For African-Americans, who not coincidentally represent the highest number of those behind bars in the United States, the serially inherited baggage from the days of Frederick Douglass also figures in as nurture in perpetuity. You need look no further than the fact that black male slaves also suffered humiliation at the hands of their white masters -- and before the very eyes of their family -- so crushing it stripped them of the dignity they held not just as humans but as family providers.
Those who've managed to overcome this luckily encountered a gentler roulette wheel -- and/or a more favorable roll of the genetic dice -- are generally gainfully employed and able to forge a happy family life. The black fathers or husbands who can't support their family and who wreak a disastrous life were unable to unload this heavy baggage becoming stuck on a conveyor belt of unemployment, drug abuse, poverty, crime and, case in point, incarceration.
Now back to Chicago where the acting out of this very same psychosocial baggage was illustrated as recently as the fatal beating of the 16-year-old Derrion Albert. An endemic problem that should have benefited from Pincus' research long before Obama and the secretary of education started scrambling for a solution in recent weeks. A preventive measure is required here -- enlightened rehabilitation that takes Pincus's work into account -- that lightens the baggage before it becomes too heavy for the individual or society to carry.
Which brings me back to the beginning. Why is a politician interfering with Jimmy Andrews' efforts to extend a helping hand to society? I called him today and asked him why he happens to be thus enlightened. What makes him see the link? Sporting that dual-toned voice expressing the kindness of heart and hardness of spirit required to simultaneously touch lives and fight city hall, he said: "I've been in business all my life and hired many guys who disappeared on the job with my delivery trucks to be discovered days later high as a kite."
Some committed other crimes, too, and some received rehabilitation. Jimmy hired them back; a few have been with him for as long as 8.5 years and one is today a manager and owner of his condo. You know, a productive member of the economy, an upstanding citizen of his world. These people would otherwise be behind bars but for the rehabilitative opportunity someone's hellacious humanity has given them.
The sort that Douglass no doubt felt when in 1893 the Haitian government appointed him as their delegate to none other than ... The Chicago's World Fair. Are you taking note, Chicago pols? Then please keep reading: Not surprising that roughly 75% of those applying for a job at Felony Franks are black. This is not just a reflection of the fact that 1 in 11 black adults (9.2 percent) versus 1 in 45 white adults (2.2 percent) are in prison but that it is almost impossible for a felon to be hired.
You'd think an alderman would be understanding.

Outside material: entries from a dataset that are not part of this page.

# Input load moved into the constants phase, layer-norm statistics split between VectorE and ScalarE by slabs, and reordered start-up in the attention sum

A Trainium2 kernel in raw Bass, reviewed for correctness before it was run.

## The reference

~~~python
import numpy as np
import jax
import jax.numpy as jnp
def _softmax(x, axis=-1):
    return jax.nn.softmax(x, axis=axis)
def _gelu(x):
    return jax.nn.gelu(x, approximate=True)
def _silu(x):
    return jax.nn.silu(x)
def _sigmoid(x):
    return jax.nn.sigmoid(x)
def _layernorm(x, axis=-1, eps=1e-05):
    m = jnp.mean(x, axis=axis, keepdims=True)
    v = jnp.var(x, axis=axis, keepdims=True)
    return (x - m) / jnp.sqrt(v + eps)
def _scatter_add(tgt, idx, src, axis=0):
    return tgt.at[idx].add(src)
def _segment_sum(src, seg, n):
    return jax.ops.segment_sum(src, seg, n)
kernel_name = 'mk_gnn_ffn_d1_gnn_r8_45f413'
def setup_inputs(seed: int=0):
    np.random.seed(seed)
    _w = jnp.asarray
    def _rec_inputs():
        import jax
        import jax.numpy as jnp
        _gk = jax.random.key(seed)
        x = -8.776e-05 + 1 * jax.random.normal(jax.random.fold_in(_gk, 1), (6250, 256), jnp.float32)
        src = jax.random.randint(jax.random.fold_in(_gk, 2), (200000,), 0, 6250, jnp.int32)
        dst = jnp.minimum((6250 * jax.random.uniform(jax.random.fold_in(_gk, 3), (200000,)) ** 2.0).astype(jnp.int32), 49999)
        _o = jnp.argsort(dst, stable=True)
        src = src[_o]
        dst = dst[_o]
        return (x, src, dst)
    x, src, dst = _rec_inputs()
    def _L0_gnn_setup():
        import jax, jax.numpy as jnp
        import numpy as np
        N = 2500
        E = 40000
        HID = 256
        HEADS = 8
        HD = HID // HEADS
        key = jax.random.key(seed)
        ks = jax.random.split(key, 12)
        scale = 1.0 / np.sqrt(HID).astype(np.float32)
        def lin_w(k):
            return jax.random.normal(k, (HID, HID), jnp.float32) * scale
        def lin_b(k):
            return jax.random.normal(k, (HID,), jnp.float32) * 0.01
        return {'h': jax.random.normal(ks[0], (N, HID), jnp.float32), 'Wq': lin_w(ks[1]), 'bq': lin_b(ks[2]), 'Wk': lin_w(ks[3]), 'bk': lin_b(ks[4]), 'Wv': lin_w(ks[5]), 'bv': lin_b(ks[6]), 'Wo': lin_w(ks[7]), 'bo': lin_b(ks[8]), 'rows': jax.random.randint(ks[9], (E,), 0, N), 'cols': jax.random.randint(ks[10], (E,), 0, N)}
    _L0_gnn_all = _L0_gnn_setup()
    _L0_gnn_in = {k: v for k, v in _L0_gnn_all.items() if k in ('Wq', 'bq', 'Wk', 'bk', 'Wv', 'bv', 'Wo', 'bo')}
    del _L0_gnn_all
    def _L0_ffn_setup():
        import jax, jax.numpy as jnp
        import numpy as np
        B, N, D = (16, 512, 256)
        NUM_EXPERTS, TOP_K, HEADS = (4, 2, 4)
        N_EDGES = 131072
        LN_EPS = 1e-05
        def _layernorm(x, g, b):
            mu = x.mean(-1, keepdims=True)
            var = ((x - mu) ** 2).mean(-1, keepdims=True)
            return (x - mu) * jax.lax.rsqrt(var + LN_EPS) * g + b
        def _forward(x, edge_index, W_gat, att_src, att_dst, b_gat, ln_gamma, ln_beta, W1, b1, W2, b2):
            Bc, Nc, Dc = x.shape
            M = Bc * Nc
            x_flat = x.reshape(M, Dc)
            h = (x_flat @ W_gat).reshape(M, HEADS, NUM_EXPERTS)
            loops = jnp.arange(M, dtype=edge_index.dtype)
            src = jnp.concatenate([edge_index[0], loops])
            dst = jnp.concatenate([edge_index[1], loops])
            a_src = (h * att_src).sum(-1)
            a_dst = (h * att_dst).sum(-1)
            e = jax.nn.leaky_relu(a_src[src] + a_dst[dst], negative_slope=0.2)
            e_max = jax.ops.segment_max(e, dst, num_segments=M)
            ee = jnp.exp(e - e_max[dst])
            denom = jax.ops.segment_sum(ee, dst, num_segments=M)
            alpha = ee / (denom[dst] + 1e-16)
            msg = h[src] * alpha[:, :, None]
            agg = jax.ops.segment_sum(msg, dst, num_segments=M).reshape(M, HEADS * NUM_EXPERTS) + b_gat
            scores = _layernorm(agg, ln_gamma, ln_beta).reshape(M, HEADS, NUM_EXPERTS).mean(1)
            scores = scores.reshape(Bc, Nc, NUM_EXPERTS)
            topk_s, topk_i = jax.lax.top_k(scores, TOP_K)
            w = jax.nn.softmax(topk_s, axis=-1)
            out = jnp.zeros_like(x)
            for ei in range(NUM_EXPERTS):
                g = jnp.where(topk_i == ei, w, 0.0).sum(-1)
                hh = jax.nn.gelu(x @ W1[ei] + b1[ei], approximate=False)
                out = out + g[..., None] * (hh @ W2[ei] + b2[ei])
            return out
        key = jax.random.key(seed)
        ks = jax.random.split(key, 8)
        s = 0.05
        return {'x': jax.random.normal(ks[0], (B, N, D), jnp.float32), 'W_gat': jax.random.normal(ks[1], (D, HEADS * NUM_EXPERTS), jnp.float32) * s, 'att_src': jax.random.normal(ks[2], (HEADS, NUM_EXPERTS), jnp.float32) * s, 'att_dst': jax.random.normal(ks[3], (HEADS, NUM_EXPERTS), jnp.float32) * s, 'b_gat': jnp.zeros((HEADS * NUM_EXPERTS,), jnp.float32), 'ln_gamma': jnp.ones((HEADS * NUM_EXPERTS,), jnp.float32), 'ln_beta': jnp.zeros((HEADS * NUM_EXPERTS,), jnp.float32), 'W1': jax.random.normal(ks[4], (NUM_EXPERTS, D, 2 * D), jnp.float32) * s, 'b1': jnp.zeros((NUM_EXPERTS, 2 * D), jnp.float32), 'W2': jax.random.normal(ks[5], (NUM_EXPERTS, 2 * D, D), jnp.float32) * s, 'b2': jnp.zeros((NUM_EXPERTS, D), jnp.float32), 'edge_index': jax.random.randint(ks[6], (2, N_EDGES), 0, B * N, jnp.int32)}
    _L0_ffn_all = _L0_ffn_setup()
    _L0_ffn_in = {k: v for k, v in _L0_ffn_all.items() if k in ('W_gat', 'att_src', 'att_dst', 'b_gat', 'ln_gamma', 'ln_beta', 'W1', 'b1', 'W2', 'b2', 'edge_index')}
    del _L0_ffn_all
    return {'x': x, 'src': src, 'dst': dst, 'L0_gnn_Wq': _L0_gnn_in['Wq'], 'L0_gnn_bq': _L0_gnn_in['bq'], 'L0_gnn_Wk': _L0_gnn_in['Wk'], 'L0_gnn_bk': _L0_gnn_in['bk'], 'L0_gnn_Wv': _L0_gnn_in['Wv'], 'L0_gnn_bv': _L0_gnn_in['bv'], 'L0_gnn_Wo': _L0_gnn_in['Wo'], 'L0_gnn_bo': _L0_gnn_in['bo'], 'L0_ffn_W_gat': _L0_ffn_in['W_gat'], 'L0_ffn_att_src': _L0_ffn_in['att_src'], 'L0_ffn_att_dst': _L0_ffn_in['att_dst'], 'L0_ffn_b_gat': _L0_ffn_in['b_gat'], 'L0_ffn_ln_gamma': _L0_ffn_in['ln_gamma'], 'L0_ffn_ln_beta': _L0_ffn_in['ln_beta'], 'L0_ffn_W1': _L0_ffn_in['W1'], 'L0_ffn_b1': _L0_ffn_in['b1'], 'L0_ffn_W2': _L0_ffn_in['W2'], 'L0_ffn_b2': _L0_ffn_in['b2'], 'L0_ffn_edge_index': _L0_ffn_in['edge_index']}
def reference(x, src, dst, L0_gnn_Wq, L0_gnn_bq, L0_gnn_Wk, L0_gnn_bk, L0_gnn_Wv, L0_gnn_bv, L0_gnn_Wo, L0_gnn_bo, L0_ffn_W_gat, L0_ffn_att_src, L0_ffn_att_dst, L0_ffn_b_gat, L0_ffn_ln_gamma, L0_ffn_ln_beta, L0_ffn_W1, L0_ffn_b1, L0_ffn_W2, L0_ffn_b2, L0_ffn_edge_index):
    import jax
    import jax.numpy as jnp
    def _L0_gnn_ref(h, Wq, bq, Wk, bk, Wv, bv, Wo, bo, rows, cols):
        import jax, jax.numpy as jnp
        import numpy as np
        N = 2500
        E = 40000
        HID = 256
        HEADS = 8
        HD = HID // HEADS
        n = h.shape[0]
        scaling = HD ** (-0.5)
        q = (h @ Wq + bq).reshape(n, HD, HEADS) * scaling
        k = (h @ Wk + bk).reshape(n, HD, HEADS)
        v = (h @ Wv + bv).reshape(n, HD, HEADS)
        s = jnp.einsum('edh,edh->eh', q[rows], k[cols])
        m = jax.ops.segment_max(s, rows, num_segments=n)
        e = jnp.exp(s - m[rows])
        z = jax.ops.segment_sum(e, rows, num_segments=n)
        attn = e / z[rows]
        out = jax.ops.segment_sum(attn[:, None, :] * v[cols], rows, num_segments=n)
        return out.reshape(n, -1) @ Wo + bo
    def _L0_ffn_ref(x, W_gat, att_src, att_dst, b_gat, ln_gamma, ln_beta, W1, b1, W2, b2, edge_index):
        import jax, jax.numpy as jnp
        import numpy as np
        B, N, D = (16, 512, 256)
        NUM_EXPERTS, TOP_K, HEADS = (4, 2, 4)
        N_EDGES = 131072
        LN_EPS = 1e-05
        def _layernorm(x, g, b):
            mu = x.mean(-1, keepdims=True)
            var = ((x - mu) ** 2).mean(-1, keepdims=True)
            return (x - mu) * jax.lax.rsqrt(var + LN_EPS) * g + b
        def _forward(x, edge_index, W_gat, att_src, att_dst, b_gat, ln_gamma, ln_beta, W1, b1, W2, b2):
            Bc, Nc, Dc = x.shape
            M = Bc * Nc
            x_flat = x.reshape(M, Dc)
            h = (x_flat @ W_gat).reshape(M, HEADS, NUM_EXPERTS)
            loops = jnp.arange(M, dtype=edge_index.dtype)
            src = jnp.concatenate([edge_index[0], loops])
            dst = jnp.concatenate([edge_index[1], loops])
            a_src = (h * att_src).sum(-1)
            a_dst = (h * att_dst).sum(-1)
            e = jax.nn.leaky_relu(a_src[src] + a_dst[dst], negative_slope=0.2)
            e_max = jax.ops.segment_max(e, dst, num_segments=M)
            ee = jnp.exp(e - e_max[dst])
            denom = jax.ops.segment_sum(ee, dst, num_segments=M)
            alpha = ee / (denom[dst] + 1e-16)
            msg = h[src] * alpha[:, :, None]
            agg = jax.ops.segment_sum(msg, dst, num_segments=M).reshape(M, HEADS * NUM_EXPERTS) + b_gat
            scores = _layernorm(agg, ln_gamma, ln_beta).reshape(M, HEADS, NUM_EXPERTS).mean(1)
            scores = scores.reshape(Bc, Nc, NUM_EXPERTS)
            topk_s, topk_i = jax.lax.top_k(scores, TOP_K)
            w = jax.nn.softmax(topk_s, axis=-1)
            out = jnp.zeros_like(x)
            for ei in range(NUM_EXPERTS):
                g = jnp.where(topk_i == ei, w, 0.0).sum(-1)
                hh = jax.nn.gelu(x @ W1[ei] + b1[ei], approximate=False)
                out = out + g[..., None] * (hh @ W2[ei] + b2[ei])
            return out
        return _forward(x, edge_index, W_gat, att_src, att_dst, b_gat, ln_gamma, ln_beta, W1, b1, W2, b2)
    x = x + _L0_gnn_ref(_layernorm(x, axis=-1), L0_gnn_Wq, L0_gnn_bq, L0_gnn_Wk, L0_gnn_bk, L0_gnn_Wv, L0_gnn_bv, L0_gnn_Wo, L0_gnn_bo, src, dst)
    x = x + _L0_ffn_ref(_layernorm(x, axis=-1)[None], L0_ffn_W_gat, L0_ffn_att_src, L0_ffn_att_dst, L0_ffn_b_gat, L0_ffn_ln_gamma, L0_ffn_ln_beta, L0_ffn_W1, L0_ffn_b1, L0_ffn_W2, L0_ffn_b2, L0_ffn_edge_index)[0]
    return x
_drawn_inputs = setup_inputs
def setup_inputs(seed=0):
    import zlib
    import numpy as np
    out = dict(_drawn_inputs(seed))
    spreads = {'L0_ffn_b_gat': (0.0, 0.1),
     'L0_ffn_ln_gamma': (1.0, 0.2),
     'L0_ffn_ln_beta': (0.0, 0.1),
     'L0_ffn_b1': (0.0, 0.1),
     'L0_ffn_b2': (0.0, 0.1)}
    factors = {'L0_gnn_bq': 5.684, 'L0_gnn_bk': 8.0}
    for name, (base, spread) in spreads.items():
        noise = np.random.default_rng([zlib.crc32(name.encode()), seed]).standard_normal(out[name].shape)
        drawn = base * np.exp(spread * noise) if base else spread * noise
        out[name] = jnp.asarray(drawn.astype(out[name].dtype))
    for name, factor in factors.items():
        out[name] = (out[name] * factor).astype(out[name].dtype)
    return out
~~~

According to Wikipedia, "between 1974 and 2009, a total of 30 Chicago aldermen have been indicted and convicted of federal crimes such as bribery, extortion, embezzlement, mail fraud and income tax evasion."
To paraphrase another Chicagoan, President Obama said during his campaign: Our country needs to get creative, we need to create not just fill jobs for people.
So, I say to Bob Fioretti and the hordes of others pols and non pols who've roared their unenlightened outrage: Get with the non-government program. Those cute little hot dogs behind bars represent jobs. Jobs created not by local, state or federal government but by one Jimmy Andrews. And they're certainly easier on the eyes than the symbolic-of-social-ills graffiti that no doubt featured on the blighted dump that Jimmy transformed into this enterprized zone.
As only Jimmy could state with conviction: "Better the hot dogs than real people behind bars".